A managed care model is essentially a privatized form of contracting out government services to a company in the private sector. In most states, including West Virginia, Medicaid is contracted out through a managed care model. 

The shift to a managed care model for the state’s overwhelmed foster care system is a result of House Bill 2010, which was sponsored by Republicans and passed into law earlier this spring. The law says the Department of Health and Human Resources must shift its foster care system into a managed care model, overseen by an outside company, by January 2020. 

The DHHR reviewed a number of companies. On Tuesday the agency annouced it was selecting Aetna Better Health of West Virginia.

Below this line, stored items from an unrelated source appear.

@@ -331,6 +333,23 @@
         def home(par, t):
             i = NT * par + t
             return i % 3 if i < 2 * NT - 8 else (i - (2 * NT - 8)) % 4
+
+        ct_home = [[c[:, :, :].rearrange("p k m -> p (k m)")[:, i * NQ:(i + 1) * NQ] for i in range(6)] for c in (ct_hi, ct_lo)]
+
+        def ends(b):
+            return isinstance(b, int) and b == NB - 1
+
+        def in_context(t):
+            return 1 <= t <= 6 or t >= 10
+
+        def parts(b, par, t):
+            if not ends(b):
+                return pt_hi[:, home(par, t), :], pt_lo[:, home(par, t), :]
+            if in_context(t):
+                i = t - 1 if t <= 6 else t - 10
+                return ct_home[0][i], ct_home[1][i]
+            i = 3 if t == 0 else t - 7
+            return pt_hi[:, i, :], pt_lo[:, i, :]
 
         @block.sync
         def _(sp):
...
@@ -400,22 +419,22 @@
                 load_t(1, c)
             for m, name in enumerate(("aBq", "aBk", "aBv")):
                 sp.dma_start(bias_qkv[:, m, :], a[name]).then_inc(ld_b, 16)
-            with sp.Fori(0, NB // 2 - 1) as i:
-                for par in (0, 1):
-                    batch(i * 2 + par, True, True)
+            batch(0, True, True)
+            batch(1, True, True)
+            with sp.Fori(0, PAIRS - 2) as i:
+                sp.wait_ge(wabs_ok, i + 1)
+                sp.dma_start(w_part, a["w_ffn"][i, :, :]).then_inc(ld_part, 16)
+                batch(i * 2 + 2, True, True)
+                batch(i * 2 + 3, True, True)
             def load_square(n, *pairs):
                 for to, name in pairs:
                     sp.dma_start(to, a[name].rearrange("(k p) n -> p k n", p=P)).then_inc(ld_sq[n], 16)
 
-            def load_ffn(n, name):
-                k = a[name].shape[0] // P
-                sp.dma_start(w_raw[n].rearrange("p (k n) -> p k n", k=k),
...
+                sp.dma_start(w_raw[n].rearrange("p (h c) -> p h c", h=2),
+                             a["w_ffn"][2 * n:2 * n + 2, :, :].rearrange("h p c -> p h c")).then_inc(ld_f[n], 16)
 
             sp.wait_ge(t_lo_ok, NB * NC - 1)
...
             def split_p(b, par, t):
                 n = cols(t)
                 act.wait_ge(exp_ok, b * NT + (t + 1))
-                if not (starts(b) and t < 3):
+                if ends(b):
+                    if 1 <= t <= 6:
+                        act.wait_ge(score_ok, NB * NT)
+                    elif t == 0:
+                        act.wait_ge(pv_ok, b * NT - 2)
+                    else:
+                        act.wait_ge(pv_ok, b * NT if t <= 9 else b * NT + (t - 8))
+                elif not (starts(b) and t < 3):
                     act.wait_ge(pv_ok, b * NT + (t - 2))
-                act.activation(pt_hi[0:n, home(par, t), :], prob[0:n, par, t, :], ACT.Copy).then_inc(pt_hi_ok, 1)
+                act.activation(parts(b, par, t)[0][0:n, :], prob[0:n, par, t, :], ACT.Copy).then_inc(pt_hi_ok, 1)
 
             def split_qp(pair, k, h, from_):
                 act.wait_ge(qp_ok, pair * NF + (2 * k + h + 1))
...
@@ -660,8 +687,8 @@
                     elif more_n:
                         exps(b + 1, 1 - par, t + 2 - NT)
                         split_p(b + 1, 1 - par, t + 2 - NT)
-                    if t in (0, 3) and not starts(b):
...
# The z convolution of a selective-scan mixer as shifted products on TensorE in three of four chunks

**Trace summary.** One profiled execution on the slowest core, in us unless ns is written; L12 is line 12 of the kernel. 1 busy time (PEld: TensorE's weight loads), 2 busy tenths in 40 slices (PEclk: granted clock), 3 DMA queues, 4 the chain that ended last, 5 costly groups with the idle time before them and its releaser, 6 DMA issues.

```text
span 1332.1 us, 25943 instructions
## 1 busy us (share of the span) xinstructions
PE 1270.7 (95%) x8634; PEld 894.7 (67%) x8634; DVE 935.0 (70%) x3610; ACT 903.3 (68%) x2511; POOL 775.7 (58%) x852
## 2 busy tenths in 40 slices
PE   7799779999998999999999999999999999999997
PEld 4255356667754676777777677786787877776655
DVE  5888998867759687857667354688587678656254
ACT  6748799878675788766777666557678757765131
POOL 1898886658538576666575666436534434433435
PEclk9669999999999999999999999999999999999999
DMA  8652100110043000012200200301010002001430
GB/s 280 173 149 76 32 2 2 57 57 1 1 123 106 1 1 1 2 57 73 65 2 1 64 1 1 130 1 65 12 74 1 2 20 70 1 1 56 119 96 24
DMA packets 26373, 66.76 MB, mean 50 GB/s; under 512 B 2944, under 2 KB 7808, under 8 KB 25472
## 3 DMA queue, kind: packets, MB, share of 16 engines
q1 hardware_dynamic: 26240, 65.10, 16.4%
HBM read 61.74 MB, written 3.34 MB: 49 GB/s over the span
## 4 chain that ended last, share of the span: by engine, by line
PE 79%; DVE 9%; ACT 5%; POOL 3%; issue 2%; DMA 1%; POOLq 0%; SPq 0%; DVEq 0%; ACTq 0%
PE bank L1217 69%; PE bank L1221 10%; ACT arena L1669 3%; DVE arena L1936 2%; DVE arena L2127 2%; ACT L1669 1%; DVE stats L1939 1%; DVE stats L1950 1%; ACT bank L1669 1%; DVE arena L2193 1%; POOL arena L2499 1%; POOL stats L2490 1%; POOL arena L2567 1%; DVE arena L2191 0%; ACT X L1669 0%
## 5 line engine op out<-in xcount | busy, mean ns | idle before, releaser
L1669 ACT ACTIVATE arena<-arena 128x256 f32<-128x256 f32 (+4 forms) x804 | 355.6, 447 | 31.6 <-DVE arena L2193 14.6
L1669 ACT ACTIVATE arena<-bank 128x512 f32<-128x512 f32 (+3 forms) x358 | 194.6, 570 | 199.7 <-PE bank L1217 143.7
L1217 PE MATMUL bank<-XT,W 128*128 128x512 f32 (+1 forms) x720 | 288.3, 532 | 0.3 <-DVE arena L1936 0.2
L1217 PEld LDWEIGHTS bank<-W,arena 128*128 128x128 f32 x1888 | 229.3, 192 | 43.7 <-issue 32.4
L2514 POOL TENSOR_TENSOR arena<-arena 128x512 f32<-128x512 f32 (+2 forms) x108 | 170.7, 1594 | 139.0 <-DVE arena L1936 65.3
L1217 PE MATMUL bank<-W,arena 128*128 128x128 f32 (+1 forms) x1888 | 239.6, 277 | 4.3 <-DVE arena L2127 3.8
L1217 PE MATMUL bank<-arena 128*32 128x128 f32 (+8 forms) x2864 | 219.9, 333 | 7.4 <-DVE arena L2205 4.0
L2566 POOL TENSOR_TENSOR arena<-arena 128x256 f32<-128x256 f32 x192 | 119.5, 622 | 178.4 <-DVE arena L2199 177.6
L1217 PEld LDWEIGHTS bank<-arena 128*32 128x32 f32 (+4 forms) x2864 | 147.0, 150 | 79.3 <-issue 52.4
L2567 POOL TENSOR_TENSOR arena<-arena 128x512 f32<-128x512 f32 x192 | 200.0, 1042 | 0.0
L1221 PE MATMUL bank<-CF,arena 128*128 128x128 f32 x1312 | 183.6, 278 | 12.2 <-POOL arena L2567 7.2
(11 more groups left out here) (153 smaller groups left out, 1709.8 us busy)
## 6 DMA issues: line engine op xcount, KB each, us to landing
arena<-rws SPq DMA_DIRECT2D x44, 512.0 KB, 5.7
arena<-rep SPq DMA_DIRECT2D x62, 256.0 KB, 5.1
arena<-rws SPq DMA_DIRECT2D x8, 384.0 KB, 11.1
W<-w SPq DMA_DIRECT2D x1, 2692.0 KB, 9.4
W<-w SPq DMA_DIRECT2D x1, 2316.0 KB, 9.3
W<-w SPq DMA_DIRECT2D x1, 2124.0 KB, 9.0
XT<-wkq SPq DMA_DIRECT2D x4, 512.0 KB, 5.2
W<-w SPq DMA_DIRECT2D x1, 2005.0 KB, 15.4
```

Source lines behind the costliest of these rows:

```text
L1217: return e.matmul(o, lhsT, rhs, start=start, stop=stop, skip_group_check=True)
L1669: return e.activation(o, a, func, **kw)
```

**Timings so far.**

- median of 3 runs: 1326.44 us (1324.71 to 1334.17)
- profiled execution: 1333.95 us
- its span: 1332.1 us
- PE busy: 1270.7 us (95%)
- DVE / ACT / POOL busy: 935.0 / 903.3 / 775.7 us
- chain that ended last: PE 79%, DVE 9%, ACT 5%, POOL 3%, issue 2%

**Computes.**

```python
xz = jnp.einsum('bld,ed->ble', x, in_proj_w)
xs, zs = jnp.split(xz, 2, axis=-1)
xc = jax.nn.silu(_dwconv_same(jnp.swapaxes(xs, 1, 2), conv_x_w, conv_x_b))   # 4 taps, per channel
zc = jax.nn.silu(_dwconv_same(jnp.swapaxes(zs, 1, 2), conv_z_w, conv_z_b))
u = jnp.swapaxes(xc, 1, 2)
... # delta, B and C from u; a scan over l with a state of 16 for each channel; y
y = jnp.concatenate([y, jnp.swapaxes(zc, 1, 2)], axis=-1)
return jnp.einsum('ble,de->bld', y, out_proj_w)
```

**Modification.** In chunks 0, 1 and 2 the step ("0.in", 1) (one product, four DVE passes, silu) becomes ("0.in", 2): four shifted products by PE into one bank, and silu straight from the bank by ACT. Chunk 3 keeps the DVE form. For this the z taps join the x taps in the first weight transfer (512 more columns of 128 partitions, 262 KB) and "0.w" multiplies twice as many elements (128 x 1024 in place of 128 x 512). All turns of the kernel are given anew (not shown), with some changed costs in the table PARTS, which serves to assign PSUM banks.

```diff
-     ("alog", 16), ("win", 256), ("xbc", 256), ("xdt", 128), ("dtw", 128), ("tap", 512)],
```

Aetna currently also manages the state’s Medicaid coverage.

According to a press release from the DHHR, the implementation of managed care services for the state’s child welfare population will “aim to streamline the administration of health services.” But what exactly does that mean?

  1. A DHHR caseworker will continue to serve as a primary point of contact for the family and their case, but Aetna will now serve as an additional resource. 
  2. The Managed Care Organization (Aetna) will work to help foster families get information on the medical history of the child in their care, and help coordinate the medical and social services needs of the child.
  3. Aetna will establish an advisory group with kinship families to understand needs related to the care their children are receiving.
  4. Aetna will assist or amend current processes to better meet families’ needs.  

The DHHR says these changes will help them better help foster children in a “holistic” way. “West Virginia is in the midst of a child welfare crisis, and DHHR believes the utilization of an MCO to help provide coordinated care to this vulnerable population will assist us in addressing this issue,” said Jeremiah Samples, deputy secretary for DHHR.
But some foster parents have questions about what all this will mean for them, and the children under their care, said Marissa Sanders, who runs the West Virginia Foster, Adoptive, & Kinship Parents Network.

“Just a lot of questions about what their relationship with the care coordinator would be,” Sanders said.

She said a lot of foster families also are concerned that they’ll need to change pediatricians, if their current doctor isn’t included in Aetna’s network.

Recently, groups involving 12 children in foster care filed a lawsuit against West Virginia Gov. Jim Justice and officials with the state DHHR. That lawsuit alleges the government has violated the rights of nearly 6,800 children currently in the state’s foster care system.